Memory conservation on the server is very important.  If there are 100k
clients and a DLM lock is 2kB in size then we are looking at 200MB for
each lock given to all clients.  With an MDS having, say, 32GB of RAM and
we would consume all of the server RAM with only 160 locks/client.

>> - Alex (I think) suggested that the STL locks would only be on a  
>> single
>>  directory and its contents, instead of being on an arbitrary depth
>>  sub-tree.  While it seems somewhat appealing to have a single lock
>>  that covers an entire subtree, the complexity of having to locate
>>  and manage arbitrary-depth locks on the MDS might be too high.
>
> That's right.
>
>>  Having only a single-level of subtree lock would avoid the need to
>>  pass cookies to the MDS for anything other than the directory in
>>  which names are being looked up.
>
> I had a lengthly call with Eric today and at the end we came to a
> conclusion that perhaps STL at the moment is a total overkill.
>
> What we need is ability to reduce metadata RPCs traffic.

And to reduce memory usage for read locks on the server.  Having READ
STL for cases like read-mostly directories (/usr/bin, /usr/lib, ~/bin)
can avoid many thousands/millions of locks and their RPCs.

> We can start with implementation of just allowing WRITE locks on a
> directory that would be only responsible for this directory and its
> content (HELPS: by allowing to aggregate creates into bunches before
> sending) + a special "entire file lock" (perhaps implemented by just
> WRITE lock on a file) metadata lock that would guard all file data
> without obtaining any locks from OSTs (would be revoked by open from
> another client, perhaps would need to support glimpses too).

Well, if the client will generate the layout on the newly-created
files, or will request the layout (LOV EA) lock on the files it wants
exclusive access to this is essentially the "entire file lock" you need.
For existing files the client holding the layout lock needs to cancel
the OST extent locks first, to ensure they flush their cache.

> The WRITE directory lock only helps us to aggregate metadata RPCs if we
> just created the empty directory OR if we have entire list of entries in
> that directory. If we do not have entire directory content, we must  
> issue synchronous create RPC to avoid cases where we locally create a file  
> that already exists in that dir, for example. So perhaps in a lot of cases
> obtaining a write lock on a dir would need to be followed by some sort  
> of bulk directory read (readdir+ of sorts). This is also not always  
> feasible, as I can imagine there could be directories much bigger than
> what we would like to cache, in which case we would need to resort to
> one-by-one creates.

> Another important thing we would need is lock conversion (downconversion 
> and try-up conversion) so that we do not lose our entire cached directory  
> content after conflicting ls came in and we wrote it out. (we do not care
> all that much about writing out entire content of the dirty metadata cache
> at this point, since we still achieve the aggregation and asynchronous
> creation, even just asynchronous creation would help).

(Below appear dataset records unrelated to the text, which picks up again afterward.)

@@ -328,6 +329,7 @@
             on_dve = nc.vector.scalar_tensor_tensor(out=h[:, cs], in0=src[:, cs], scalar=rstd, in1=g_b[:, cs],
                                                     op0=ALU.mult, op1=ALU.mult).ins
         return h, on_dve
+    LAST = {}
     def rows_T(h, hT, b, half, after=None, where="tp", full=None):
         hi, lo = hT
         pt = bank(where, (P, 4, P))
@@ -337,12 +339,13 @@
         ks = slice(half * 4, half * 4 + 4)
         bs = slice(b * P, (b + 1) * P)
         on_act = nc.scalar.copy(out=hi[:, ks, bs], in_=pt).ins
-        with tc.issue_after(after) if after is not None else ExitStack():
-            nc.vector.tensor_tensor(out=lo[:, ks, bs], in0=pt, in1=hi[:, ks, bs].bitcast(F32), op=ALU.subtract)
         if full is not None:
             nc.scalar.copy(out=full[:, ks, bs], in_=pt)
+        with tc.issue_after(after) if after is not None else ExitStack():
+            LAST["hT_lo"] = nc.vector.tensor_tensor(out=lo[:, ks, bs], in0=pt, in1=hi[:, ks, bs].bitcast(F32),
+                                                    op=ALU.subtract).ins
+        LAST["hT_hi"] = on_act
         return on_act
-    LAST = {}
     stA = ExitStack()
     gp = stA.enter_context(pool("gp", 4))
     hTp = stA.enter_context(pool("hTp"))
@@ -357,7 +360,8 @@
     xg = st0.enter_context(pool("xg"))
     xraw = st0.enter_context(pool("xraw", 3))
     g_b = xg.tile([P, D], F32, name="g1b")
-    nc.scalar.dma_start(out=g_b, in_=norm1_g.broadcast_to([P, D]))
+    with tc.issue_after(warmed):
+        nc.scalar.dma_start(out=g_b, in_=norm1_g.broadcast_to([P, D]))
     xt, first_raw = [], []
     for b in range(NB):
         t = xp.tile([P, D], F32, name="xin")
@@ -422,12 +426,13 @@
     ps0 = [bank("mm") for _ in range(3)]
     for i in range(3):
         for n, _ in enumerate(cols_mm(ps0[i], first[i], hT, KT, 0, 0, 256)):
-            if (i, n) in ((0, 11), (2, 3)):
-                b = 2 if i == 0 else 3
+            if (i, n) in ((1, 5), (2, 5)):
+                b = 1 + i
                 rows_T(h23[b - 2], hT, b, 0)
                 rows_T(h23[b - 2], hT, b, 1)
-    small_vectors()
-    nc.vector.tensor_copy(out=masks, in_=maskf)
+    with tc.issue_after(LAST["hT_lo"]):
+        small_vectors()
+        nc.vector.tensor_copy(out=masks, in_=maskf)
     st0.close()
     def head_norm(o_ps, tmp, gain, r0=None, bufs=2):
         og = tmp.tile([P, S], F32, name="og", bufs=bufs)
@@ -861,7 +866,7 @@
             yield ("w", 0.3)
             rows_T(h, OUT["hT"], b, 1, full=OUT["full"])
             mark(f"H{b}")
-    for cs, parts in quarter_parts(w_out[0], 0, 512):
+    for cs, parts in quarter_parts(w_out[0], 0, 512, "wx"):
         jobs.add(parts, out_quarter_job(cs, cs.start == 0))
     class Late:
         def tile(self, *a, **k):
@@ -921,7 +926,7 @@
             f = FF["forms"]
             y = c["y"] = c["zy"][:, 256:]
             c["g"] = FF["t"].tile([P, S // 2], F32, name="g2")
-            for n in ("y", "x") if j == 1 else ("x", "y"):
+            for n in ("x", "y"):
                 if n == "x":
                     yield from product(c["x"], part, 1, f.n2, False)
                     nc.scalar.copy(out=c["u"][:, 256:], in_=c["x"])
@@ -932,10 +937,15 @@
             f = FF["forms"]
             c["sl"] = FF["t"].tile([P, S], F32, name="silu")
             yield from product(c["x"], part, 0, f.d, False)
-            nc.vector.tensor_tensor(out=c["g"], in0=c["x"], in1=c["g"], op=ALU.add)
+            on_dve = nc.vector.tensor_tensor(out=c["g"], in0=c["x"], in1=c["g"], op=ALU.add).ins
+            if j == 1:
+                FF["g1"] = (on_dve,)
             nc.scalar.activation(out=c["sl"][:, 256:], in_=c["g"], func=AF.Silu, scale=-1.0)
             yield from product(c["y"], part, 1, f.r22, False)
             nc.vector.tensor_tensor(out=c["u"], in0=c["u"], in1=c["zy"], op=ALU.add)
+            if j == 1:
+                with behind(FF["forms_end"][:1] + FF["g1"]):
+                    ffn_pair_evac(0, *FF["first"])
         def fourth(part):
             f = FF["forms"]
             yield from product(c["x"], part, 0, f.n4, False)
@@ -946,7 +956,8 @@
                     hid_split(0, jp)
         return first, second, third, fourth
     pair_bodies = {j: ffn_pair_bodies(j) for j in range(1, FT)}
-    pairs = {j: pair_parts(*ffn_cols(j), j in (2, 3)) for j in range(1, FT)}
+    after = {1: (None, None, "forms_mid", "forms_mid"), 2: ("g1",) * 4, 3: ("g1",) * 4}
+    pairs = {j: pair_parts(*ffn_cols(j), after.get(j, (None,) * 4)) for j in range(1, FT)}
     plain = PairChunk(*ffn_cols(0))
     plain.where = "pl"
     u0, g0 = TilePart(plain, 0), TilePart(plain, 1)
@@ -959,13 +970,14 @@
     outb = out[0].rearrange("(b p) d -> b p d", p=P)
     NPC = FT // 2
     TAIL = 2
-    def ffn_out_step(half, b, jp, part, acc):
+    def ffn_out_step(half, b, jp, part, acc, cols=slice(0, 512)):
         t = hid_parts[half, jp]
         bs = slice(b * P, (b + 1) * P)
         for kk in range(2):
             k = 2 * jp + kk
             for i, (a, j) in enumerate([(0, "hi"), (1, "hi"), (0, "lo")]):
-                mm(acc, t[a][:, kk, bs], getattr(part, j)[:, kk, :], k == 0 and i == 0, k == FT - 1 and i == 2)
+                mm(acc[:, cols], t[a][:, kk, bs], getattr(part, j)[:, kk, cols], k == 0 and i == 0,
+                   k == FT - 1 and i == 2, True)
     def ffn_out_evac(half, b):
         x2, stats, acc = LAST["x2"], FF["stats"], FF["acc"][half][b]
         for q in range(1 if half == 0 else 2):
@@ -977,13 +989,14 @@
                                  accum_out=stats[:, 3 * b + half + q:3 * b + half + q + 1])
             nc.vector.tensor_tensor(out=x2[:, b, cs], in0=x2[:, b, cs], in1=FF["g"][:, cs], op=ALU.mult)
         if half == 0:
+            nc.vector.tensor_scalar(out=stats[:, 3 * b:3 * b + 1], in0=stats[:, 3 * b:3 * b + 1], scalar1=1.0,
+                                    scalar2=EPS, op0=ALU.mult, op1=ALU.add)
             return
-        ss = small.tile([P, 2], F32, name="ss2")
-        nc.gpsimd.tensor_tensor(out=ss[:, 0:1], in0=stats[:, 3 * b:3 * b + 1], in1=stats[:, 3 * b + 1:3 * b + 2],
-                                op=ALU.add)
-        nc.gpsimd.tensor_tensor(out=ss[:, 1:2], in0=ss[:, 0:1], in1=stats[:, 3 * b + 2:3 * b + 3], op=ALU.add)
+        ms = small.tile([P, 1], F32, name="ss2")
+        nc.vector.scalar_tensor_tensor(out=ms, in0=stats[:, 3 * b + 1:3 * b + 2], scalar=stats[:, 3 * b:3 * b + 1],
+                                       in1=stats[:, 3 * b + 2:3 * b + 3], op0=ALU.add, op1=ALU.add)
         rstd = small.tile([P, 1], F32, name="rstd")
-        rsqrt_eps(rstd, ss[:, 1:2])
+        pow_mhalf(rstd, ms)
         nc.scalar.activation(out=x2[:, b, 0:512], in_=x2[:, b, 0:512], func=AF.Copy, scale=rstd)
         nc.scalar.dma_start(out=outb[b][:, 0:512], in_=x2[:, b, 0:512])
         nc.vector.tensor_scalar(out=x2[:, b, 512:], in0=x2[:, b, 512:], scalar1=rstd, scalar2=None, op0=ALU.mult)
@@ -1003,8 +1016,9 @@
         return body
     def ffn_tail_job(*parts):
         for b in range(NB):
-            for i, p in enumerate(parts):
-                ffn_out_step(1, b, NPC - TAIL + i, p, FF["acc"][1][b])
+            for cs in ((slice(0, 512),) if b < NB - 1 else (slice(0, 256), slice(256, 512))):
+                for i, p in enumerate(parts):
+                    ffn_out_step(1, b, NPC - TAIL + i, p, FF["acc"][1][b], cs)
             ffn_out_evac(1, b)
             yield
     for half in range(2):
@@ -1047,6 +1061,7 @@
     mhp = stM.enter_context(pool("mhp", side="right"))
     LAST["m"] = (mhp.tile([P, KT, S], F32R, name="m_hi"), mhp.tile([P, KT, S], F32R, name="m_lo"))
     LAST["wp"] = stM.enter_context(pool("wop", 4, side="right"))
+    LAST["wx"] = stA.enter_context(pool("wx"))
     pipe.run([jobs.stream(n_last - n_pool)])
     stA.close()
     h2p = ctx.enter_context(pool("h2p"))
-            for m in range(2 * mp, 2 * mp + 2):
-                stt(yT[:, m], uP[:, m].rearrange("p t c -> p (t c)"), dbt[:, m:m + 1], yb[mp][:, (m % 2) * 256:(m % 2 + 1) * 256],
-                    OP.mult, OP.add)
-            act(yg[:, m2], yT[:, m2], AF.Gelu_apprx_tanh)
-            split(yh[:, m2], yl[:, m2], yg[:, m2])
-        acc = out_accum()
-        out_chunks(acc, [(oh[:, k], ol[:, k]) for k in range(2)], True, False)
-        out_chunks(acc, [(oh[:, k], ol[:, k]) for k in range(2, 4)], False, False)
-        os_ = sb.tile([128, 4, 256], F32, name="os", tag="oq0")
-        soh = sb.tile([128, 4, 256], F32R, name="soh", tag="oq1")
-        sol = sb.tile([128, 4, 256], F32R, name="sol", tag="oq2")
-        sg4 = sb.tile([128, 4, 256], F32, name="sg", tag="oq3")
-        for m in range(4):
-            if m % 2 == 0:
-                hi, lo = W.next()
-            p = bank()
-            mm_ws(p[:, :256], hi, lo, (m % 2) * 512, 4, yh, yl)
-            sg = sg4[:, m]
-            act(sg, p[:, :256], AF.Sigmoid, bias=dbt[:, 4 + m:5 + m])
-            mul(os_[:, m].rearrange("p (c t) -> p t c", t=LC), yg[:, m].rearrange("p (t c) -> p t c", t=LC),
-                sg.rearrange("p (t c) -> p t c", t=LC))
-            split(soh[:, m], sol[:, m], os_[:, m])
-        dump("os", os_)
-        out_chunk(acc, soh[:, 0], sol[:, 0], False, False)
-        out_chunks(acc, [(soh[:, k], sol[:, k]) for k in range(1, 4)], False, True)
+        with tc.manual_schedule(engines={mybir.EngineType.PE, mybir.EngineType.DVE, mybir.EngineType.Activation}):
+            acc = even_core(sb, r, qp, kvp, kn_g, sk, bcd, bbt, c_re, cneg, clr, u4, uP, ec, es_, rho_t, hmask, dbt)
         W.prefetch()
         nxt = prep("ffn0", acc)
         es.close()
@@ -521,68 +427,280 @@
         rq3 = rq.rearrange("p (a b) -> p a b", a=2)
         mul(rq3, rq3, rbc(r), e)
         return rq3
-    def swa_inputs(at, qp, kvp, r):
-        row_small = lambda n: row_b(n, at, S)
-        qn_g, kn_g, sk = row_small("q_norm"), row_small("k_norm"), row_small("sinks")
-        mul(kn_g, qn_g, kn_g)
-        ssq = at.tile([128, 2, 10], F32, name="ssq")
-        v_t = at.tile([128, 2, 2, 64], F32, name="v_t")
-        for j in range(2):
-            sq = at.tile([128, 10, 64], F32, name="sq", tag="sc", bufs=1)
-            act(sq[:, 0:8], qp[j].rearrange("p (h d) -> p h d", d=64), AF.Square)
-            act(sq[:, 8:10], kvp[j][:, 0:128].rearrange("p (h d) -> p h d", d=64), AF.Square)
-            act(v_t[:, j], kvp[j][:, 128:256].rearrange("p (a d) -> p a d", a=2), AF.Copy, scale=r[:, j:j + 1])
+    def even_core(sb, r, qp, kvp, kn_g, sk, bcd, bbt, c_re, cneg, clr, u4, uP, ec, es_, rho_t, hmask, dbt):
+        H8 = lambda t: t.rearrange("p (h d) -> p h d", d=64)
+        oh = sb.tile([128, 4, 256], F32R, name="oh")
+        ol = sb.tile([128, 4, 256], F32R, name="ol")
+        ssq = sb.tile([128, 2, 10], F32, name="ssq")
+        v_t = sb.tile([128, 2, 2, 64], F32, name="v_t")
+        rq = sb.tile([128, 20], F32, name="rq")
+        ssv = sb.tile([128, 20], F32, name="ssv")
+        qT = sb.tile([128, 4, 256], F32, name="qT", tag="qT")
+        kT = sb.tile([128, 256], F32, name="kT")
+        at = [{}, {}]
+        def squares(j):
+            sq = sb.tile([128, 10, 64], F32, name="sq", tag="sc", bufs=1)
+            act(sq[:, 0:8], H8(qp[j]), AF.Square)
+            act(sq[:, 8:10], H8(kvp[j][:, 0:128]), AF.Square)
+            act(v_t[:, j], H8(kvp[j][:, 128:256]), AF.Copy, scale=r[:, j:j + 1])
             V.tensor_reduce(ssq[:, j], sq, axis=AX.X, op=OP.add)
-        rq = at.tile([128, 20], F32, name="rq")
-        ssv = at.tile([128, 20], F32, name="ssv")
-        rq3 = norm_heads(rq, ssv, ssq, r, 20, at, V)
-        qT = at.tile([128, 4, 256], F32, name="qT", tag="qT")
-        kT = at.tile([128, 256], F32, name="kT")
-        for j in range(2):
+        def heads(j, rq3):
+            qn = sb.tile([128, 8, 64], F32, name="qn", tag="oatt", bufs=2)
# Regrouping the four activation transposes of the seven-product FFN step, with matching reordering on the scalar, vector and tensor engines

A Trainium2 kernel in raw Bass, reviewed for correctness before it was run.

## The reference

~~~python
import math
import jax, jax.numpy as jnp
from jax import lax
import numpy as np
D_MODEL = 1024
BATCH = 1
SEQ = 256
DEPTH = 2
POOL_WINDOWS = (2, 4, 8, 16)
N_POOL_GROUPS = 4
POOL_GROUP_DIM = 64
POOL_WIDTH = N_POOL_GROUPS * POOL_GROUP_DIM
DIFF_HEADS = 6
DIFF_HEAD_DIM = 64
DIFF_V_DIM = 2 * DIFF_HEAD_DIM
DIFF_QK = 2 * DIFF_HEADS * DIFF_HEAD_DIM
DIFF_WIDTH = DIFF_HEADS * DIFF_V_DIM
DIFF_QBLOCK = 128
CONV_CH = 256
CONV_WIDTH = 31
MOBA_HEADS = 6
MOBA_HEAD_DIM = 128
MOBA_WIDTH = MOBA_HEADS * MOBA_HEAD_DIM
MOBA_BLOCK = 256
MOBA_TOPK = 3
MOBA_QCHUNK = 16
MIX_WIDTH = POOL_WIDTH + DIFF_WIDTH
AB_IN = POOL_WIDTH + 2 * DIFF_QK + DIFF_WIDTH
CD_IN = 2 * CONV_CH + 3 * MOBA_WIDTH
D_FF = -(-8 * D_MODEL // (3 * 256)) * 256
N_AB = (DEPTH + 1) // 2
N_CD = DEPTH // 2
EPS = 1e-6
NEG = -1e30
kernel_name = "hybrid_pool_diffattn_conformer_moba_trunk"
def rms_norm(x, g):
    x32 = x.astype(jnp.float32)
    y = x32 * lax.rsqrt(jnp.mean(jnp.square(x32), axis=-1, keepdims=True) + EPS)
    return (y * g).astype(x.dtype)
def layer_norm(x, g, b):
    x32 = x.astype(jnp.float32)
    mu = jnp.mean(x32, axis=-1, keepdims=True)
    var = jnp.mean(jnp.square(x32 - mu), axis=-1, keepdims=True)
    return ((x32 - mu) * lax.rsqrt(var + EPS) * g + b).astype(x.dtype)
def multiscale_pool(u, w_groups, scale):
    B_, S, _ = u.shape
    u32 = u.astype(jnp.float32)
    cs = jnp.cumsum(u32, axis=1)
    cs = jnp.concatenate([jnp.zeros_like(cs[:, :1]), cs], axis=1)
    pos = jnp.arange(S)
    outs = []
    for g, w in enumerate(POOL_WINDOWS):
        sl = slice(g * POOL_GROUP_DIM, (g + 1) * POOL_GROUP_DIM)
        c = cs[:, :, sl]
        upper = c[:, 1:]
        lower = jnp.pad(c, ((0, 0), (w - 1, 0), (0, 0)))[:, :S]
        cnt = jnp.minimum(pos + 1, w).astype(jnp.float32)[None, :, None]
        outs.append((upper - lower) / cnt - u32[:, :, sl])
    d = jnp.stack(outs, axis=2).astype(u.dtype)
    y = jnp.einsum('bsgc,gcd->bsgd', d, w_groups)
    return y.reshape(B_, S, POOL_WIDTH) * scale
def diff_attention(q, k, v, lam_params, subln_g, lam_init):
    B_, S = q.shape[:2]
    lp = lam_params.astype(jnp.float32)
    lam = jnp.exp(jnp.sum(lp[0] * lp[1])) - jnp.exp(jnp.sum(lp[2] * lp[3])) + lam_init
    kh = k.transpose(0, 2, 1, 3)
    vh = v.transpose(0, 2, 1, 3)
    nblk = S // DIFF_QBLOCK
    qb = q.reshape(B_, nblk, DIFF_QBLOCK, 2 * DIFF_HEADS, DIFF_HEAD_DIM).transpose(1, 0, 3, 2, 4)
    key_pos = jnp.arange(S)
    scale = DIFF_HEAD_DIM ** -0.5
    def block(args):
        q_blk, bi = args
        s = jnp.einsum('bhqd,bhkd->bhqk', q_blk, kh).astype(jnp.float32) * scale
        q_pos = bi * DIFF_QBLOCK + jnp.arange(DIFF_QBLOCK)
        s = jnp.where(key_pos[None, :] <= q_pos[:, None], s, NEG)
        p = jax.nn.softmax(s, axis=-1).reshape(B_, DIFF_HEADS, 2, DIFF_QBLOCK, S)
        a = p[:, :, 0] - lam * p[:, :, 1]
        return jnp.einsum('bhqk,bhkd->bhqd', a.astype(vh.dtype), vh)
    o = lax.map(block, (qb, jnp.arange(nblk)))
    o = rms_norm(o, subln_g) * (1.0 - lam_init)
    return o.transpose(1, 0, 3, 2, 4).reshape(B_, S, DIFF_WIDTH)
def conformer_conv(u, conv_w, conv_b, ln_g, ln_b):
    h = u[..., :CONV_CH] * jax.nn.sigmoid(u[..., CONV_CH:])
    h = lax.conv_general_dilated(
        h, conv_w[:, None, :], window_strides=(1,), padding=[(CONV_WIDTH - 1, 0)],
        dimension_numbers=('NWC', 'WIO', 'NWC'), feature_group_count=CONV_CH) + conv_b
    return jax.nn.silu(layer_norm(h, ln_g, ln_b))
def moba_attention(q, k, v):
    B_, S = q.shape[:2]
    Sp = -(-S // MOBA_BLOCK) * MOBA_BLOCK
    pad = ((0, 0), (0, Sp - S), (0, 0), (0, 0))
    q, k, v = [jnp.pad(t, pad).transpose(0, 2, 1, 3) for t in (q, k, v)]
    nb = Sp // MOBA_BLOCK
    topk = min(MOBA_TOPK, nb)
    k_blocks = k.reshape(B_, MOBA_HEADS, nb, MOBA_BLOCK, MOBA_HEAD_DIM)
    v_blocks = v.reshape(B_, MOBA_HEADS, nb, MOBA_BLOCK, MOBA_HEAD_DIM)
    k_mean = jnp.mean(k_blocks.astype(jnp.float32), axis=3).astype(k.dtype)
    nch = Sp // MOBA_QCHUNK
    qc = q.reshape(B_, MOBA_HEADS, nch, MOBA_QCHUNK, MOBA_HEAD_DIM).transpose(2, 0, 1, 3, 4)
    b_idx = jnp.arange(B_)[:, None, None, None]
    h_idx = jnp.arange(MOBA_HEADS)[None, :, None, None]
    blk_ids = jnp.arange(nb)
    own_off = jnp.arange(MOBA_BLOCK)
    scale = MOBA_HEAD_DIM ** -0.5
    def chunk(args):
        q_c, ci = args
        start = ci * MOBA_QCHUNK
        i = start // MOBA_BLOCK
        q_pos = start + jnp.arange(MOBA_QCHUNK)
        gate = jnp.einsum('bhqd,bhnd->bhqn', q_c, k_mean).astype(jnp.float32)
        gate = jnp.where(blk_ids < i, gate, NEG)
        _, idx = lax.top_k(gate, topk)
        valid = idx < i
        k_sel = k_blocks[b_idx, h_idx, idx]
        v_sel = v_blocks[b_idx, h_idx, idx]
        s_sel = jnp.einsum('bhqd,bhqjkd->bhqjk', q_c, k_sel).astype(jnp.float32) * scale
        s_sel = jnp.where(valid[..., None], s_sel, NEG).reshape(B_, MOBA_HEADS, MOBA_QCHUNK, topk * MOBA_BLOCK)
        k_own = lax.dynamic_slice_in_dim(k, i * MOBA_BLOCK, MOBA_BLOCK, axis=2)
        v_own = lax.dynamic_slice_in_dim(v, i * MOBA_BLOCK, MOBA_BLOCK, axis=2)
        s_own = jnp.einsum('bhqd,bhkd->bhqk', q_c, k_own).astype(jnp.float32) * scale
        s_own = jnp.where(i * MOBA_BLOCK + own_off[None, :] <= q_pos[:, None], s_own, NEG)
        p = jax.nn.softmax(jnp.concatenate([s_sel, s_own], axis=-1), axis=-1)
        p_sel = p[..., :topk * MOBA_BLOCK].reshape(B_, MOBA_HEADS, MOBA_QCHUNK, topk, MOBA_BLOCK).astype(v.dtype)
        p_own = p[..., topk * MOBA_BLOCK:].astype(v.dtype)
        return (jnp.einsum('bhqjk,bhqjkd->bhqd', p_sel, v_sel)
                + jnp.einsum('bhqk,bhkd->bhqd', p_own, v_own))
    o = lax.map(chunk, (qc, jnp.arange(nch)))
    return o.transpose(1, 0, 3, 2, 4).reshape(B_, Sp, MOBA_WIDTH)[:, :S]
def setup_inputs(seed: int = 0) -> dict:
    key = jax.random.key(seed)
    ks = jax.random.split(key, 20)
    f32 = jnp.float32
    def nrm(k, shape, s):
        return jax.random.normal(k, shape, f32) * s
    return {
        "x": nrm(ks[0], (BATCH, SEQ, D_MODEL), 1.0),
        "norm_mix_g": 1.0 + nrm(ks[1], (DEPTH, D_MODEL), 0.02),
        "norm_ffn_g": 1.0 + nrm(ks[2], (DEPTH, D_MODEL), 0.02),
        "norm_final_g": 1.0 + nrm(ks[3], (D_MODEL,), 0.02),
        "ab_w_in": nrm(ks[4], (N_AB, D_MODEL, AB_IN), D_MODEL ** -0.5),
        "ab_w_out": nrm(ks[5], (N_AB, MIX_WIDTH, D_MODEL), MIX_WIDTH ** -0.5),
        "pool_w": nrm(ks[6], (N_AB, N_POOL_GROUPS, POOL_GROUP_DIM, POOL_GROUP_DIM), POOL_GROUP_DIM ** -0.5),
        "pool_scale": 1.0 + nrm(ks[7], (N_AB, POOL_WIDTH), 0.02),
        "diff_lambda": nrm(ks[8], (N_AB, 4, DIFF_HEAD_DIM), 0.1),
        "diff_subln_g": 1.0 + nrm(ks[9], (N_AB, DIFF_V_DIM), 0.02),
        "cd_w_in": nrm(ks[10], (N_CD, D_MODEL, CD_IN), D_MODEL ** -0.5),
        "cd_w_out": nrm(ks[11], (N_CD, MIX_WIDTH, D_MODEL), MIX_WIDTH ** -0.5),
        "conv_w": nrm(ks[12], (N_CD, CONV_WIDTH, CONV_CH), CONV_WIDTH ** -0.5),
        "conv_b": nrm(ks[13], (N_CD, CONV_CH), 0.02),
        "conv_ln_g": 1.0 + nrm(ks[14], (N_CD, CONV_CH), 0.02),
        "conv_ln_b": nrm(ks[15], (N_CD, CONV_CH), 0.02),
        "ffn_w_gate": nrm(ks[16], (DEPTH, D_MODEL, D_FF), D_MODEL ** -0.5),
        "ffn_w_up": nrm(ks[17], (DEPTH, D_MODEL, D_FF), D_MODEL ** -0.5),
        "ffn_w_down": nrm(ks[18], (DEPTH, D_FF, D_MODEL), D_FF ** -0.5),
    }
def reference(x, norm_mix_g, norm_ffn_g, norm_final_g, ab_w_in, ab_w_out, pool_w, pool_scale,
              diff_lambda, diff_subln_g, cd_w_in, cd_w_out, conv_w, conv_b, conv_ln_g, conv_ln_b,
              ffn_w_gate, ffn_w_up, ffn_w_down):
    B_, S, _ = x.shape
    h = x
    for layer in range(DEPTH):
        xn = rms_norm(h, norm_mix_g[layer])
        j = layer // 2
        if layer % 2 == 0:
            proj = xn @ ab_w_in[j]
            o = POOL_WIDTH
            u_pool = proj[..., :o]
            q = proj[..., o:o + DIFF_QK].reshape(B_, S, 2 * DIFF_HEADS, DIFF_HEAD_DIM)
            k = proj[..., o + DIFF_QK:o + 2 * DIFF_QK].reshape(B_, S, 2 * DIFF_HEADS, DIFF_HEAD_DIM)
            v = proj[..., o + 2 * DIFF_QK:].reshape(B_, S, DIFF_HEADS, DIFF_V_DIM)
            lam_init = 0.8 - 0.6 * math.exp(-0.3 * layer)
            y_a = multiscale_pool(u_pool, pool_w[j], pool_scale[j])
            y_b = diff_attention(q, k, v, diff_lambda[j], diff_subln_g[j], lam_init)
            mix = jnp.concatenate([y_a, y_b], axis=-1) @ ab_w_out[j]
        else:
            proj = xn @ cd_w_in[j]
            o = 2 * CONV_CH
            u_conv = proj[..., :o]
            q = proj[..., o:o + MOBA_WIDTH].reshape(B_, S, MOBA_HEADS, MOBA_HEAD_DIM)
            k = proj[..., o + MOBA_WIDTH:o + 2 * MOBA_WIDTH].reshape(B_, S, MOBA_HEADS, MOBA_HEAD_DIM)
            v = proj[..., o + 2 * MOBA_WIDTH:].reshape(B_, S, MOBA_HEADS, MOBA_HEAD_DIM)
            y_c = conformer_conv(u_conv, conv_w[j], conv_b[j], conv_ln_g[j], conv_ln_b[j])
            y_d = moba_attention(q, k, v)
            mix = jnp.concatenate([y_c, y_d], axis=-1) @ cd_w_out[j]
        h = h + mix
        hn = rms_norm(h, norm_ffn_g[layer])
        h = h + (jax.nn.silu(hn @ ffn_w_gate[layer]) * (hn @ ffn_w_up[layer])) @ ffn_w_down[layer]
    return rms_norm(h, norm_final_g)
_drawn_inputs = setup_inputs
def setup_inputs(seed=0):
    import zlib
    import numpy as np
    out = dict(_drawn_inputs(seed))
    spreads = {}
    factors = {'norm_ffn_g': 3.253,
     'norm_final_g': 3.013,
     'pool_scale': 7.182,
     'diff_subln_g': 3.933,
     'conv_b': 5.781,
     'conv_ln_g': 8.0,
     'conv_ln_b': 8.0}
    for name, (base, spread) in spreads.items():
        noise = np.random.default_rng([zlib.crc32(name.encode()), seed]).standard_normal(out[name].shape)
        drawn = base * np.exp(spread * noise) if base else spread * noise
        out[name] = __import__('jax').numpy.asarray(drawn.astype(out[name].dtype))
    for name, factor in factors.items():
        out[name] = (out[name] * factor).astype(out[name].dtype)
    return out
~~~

We also want to have lock conversion for regular files (write->read) and
for the layout lock bit (so clients can drop the LOV EA lock without
dropping the LOOKUP or UPDATE bits).

> Perhaps another useful addition would be to deliver multiple blocking  
> and glimpse callbacks from server to the client in a single RPC (as a
> result of a readdir+ sort of operation inside a dir where many files have  
> "entire file lock") (we already have aggregated cancels in the other
> direction).

Well, I'm not sure how much batching we will get from this, since it will
be completely non-deterministic whether multiple independent client
requests can be grouped into a single RPC.

> This WRITE metadata lock is in fact a reduced subset of STL lock without 
> any of its advanced features, but perhaps easier to implement because of  
> that.

Cheers, Andreas
--
Andreas Dilger
Sr. Staff Engineer, Lustre Group
Sun Microsystems of Canada, Inc.